In light of the struggle to pass a foreign aid package in Congress, the significance of the war between Russia and Ukraine is being called back into question by U.S. legislators [1]. The economic strain of maintaining support for Ukraine in the war since February 2022 has led to a faltering in the once unwavering support of U.S. legislators. Beyond the very real concern raised by humanitarian issues resulting from the war, some of the far-reaching and global impacts of the conflict have been overlooked by the American public. One such impact is the striking parallels between Russia’s invasion of Ukraine and China’s rhetoric surrounding Taiwan. China still views Taiwan as a renegade province, and President Xi Jinping has made it clear that he sees Taiwan as a centerpiece of China’s rejuvenation and his personal legacy. While there are important differences between the two situations, the similarities should not be overlooked, as it is likely China is taking cues on Taiwan from Russia’s experience in Ukraine. The drawn-out outcome of Russia’s invasion of Ukraine indicates to China the possible outcome of and the international reaction to a forced reunification with Taiwan. Specifically, the U.S. response to the Russia-Ukraine war will be an indicator to China of the potential level of involvement they will take in a hypothetical conflict with Taiwan.  

 

Developments in the Russian invasion will allow China to shape its future military actions because of the parallels in Russia’s justification for invading Ukraine and China’s view of Taiwan as part of its sovereign territory.
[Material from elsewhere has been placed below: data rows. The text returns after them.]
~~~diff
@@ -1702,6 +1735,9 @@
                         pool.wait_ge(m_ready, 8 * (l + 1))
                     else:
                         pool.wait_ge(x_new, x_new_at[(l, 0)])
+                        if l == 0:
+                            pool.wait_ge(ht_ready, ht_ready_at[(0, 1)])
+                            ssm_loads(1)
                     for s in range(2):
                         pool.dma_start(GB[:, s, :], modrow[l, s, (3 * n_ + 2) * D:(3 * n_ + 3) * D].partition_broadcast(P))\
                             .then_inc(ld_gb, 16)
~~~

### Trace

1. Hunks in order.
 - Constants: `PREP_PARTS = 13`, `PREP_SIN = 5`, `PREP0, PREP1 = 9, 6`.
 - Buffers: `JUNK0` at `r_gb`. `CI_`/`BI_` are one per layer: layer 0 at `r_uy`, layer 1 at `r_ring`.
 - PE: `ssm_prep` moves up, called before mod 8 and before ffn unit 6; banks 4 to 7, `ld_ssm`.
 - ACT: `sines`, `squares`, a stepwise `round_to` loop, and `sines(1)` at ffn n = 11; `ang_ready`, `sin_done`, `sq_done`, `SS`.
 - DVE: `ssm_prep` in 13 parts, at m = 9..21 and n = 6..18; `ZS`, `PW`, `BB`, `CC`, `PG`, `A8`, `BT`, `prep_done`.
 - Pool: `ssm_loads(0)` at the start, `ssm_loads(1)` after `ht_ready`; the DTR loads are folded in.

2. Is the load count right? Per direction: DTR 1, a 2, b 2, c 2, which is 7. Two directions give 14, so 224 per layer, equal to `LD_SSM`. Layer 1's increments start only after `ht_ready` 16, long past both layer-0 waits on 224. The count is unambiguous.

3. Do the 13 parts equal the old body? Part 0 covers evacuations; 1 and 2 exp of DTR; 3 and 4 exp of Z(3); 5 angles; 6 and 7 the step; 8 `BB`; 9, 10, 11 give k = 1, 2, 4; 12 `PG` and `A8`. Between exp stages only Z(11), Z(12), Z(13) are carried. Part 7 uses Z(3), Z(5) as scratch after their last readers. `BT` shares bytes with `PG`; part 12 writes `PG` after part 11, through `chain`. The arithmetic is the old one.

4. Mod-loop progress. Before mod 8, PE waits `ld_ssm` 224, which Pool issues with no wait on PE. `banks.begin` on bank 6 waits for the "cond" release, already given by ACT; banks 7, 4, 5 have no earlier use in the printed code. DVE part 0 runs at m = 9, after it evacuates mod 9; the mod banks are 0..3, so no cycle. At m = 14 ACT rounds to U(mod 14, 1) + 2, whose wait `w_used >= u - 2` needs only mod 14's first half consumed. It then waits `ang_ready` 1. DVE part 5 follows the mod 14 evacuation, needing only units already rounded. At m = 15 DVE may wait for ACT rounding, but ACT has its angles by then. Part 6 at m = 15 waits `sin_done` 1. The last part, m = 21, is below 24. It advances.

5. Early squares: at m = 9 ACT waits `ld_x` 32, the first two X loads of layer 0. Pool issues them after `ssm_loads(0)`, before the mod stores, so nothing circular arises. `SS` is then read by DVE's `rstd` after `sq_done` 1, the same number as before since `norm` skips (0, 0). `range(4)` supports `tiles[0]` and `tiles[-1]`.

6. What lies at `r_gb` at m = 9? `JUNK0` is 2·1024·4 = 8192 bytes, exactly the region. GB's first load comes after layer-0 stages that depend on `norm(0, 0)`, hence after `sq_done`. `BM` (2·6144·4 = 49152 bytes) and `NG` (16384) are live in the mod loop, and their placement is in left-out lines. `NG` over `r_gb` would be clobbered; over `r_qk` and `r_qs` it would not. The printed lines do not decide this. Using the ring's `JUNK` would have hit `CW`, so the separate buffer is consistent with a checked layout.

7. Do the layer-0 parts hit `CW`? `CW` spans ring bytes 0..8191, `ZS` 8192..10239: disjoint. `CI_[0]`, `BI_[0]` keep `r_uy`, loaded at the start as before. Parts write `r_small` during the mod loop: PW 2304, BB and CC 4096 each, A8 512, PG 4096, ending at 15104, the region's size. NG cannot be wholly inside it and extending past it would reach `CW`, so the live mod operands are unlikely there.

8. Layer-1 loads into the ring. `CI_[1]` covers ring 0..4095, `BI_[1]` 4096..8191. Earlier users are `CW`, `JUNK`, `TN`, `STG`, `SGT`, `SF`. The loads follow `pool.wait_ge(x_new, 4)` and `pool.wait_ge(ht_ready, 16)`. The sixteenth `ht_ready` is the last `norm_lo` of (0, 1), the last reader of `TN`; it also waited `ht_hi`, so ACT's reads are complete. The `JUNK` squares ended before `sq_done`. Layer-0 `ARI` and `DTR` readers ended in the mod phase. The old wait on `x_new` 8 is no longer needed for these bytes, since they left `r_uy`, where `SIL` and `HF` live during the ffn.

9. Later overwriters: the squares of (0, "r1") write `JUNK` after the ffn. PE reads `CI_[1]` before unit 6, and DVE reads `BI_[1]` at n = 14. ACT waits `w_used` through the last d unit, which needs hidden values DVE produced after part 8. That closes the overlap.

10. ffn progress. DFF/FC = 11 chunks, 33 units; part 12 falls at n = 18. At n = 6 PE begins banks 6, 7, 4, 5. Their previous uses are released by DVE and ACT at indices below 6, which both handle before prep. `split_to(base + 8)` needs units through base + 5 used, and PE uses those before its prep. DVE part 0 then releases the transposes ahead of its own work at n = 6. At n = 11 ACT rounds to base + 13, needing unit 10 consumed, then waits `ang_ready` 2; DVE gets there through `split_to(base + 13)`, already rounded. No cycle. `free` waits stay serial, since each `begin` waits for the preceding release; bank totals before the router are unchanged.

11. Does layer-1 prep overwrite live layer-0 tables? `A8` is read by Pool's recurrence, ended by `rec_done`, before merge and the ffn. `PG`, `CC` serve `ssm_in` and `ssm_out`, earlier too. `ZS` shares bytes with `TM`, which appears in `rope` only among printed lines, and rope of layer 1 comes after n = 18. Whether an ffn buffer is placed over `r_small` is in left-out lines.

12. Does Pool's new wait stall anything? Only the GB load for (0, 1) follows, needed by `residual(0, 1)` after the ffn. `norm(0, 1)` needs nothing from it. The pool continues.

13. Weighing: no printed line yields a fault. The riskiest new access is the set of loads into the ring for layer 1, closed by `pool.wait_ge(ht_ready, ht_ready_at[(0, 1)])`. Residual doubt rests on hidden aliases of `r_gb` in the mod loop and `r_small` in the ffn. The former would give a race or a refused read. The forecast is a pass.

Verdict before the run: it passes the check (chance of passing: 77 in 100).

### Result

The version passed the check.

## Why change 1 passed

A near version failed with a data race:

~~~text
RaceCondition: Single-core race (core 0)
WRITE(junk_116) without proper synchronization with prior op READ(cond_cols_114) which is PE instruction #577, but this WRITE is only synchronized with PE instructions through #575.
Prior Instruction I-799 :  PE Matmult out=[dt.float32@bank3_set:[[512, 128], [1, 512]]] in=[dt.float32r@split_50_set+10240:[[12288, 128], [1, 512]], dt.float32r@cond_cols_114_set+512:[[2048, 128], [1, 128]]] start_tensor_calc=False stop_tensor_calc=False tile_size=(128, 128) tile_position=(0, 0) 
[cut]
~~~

Both Ukraine and Taiwan are democracies with historical ties to powerful neighbors, and both have weaker militaries that rely on implied U.S. support [2]. Taiwan recognizes its similarities with Ukraine and has dramatically increased its military spending after Russia’s invasion in 2022. Some ordinary Taiwanese citizens have even begun some degree of survival training while others remain skeptical surrounding the urgency of invasion. It was theorized that Russia invading Ukraine will embolden China to do the same in Taiwan, but between Russia’s lack of immediate success and China’s own nuanced calculus surrounding the military capabilities of the People’s Liberation Army (PLA), this invasion has not yet taken place. This supports the idea common in Taiwan that the Chinese would rather grind Taiwan into submission than take it by force, because China is unsure of how the PLA would measure up against a broader war against NATO militaries if they engage in Taiwan. However, Taiwan has taken measures to secure itself against invasion by storing energy sources on the strait to become more resistant to blockades. It has also installed satellite receivers to improve the digital infrastructure on the strait to limit reliance on other nations. These actions show that to some degree, Taiwan recognizes the parallels between itself and Ukraine to be significant. The Taiwanese may not see a perfect mirror image of themselves in Ukraine, but they are concerned enough to broaden their infrastructure and prepare for a conflict.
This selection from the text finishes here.